La moda è sempre stata nelle mie corde: a sei anni immaginavo le magliette Clizia anziché Krizia, disegnavo abiti, spulciavo negli armadi della nonna in cerca di abiti e accessori vintage per creare look improbabili. A darmi l’idea de Il Punto C però è stato un grandissimo amico, Elio Fiorucci. Lui mi presentava sempre come fashion blogger e quando gli ho fatto notare che in realtà non lo ero, mi ha detto: “Ma scusa, perché non lo diventi?“. E così eccomi qui.
Con un progetto decisamente originale: qual è la filosofia che c’è dietro a Il Punto C?
Ho voluto dare un’alternativa diversa. Quando ho aperto il blog, l’anno scorso a fine maggio, ce n’erano già tanti, e osservando quelli italiani ho notato che erano molto autoreferenziali, con ragazze carine che si fotografavano indossando vestiti griffati. Un blog di moda invece secondo me deve dare consigli, sperimentare, essere creativo, mettere insieme pezzi diversi. Magari poi il risultato è di quelli che non indosseresti mai, ma ti dà delle idee da copiare. Insomma deve dare una percezione artistica. Così, in questa società popolata da bambole, tutte simili tra di loro e immagine di una bellezza classica e standardizzata, ho deciso di indossare anch’io la maschera della donna perfetta per antonomasia, creandone una di cartone con il volto di Barbie, e mi sono messa a esplorare la moda e le capitali. Infatti uno dei miei primi post è stato quello a Madrid, tra le prostitute in Calle Montera, con un abito vintage tutto a fiori, molto forte…
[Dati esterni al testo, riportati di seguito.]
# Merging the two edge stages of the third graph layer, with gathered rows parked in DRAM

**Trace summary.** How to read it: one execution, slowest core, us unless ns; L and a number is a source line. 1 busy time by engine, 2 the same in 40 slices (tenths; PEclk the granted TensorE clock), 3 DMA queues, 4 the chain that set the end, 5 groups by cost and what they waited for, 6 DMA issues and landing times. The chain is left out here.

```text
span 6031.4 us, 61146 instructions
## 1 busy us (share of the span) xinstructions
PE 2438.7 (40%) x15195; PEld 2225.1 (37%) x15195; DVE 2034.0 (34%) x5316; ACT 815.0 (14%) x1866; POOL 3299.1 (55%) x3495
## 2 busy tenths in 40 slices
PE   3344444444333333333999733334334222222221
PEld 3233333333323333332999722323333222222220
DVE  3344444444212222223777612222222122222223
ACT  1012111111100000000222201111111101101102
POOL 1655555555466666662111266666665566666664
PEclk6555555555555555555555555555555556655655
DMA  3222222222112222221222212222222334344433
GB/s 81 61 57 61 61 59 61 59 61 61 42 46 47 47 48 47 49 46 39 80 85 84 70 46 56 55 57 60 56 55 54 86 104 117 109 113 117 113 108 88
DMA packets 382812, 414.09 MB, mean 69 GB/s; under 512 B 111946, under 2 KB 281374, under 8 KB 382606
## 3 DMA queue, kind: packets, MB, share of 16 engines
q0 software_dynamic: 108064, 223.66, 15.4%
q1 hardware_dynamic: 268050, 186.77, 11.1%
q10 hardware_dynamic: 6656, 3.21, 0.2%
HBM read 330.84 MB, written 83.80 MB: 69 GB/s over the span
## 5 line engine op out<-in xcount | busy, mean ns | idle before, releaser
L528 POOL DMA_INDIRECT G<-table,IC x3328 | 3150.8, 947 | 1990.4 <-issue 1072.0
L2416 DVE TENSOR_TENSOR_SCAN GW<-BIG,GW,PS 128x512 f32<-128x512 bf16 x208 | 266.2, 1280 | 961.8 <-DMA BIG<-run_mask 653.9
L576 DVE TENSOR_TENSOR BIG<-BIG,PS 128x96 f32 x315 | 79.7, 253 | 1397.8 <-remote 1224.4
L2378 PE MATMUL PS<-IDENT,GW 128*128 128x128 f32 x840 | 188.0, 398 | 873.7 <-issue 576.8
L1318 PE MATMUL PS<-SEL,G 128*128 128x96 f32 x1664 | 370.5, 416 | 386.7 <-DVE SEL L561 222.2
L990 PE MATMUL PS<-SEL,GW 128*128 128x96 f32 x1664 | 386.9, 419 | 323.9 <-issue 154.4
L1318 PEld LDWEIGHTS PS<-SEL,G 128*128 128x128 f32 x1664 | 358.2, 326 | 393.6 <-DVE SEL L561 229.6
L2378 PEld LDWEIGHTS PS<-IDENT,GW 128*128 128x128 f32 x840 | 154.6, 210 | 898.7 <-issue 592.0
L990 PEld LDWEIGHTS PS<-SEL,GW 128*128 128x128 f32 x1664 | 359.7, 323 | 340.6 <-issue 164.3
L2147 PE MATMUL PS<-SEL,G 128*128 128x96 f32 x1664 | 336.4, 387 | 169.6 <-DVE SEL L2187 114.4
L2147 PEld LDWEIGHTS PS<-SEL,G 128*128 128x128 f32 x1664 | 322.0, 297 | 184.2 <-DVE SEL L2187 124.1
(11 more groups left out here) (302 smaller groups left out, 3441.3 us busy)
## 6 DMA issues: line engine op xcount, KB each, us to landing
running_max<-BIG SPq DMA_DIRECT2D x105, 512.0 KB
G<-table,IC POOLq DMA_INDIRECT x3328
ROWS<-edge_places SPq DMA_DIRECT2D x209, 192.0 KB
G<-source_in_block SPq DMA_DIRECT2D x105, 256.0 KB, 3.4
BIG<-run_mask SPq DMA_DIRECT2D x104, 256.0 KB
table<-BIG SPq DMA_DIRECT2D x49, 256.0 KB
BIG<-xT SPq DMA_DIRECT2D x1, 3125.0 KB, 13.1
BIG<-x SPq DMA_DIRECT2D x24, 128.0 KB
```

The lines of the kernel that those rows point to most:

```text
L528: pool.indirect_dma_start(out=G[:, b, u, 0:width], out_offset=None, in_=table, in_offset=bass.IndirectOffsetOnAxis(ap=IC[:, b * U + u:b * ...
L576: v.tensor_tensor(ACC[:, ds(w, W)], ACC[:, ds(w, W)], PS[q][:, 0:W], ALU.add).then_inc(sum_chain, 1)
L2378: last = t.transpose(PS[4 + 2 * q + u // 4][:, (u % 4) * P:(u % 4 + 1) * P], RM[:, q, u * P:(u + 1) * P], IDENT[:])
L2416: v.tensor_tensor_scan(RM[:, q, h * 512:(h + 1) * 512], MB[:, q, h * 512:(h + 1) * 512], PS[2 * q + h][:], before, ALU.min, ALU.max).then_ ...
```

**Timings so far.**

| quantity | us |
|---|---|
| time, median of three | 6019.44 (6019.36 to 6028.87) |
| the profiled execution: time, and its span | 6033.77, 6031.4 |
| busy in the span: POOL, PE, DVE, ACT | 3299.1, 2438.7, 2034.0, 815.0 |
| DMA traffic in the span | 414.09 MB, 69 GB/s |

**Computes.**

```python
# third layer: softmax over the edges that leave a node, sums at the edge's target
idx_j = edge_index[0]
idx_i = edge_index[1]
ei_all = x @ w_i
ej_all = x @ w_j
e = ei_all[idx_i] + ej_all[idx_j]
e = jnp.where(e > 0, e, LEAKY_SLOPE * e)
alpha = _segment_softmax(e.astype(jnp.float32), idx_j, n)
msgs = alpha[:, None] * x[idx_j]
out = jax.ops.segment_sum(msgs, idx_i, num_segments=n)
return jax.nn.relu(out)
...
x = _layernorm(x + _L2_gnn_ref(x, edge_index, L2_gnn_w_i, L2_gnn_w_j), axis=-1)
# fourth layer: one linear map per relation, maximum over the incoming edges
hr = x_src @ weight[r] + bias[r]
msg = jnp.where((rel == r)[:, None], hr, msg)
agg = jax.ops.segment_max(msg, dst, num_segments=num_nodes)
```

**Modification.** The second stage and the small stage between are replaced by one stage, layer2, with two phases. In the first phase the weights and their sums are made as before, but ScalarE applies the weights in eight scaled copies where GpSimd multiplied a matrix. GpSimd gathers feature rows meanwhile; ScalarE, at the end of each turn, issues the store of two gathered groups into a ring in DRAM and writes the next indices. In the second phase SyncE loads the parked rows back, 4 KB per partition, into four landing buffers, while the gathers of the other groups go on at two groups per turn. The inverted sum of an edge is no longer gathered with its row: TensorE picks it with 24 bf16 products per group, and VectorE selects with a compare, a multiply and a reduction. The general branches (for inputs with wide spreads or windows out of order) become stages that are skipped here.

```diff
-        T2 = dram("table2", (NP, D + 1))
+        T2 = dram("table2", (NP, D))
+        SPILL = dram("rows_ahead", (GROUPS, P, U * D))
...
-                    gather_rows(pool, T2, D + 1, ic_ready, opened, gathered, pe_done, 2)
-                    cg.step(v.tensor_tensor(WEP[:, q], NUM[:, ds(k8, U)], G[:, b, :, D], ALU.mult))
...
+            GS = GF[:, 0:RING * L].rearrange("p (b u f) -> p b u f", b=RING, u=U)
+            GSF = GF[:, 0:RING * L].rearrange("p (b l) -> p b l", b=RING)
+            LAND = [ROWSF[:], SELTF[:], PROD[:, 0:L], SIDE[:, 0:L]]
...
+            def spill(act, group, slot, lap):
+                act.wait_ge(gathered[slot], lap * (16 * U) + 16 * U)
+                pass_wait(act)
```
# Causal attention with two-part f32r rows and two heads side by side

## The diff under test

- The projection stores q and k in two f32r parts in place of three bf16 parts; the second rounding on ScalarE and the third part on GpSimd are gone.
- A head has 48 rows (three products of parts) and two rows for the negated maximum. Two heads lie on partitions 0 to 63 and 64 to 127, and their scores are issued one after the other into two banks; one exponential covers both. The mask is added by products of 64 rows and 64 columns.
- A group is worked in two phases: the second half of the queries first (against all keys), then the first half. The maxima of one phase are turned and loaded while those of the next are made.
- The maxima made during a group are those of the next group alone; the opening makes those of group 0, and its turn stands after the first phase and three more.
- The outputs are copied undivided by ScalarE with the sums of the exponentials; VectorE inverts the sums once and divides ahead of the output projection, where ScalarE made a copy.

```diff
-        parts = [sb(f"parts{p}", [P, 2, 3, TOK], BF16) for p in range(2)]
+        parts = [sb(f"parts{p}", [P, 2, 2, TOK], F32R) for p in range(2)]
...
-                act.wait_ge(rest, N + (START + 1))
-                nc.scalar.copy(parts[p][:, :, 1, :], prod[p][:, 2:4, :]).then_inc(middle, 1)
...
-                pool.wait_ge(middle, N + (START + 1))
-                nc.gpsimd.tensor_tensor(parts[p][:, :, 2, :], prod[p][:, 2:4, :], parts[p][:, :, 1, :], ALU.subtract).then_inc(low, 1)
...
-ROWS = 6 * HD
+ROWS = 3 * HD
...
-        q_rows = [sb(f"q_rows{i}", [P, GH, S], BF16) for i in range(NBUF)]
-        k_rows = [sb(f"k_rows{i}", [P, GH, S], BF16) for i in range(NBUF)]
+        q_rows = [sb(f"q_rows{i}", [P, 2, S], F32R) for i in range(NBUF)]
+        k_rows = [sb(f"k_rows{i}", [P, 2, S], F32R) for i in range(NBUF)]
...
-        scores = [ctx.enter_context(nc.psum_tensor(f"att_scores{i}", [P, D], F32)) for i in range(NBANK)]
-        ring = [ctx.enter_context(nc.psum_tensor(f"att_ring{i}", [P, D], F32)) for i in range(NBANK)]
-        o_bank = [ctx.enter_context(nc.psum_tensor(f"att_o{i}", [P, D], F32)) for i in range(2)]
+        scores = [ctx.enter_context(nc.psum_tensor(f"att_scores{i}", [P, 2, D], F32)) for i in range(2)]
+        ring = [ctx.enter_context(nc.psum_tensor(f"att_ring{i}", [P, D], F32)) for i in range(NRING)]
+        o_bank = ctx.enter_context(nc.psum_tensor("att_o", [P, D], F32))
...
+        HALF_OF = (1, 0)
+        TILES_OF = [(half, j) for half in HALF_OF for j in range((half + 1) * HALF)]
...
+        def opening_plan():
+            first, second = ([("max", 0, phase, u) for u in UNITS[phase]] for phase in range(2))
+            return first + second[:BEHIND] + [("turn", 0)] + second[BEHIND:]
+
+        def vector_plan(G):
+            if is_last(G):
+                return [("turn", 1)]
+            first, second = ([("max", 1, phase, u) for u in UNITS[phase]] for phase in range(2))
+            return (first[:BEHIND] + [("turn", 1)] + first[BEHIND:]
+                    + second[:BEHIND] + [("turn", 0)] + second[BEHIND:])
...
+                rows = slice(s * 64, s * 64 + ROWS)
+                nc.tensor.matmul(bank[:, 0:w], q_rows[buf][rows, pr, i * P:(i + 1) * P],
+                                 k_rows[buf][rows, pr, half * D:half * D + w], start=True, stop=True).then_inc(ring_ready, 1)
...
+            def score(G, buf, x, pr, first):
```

Quindi il tuo blog ti impegna molto?
Adesso da gioco è diventato altro, però l’aspetto del gioco c’è sempre, perché quello che voglio comunicare alle donne con il mio blog è di essere ironiche, prendersi poco sul serio, sperimentare la vita, esplorare la moda e divertirsi. E soprattutto essere uniche. “Siete belle perché siete diverse, non perché siete omologate“: è questo il messaggio che voglio trasmettere.
A proposito di ironia, immaginiamo che anche il nome abbia un significato (o più d’uno) particolare…
Sì (ride, ndr)! Venendo dalla scuola di Chiambretti mi piaceva che si prestasse a un doppio senso. Il Punto C è “il punto di vista di Clizia“, ma anche un invito rivolto alle donne a trovare il loro punto C, ovvero il loro punto di forza, quello che le contraddistingue e le rende uniche. Il loro “punto cool“.
Com’è stata la risposta del pubblico a questo modo ironico e irriverente di parlare di moda?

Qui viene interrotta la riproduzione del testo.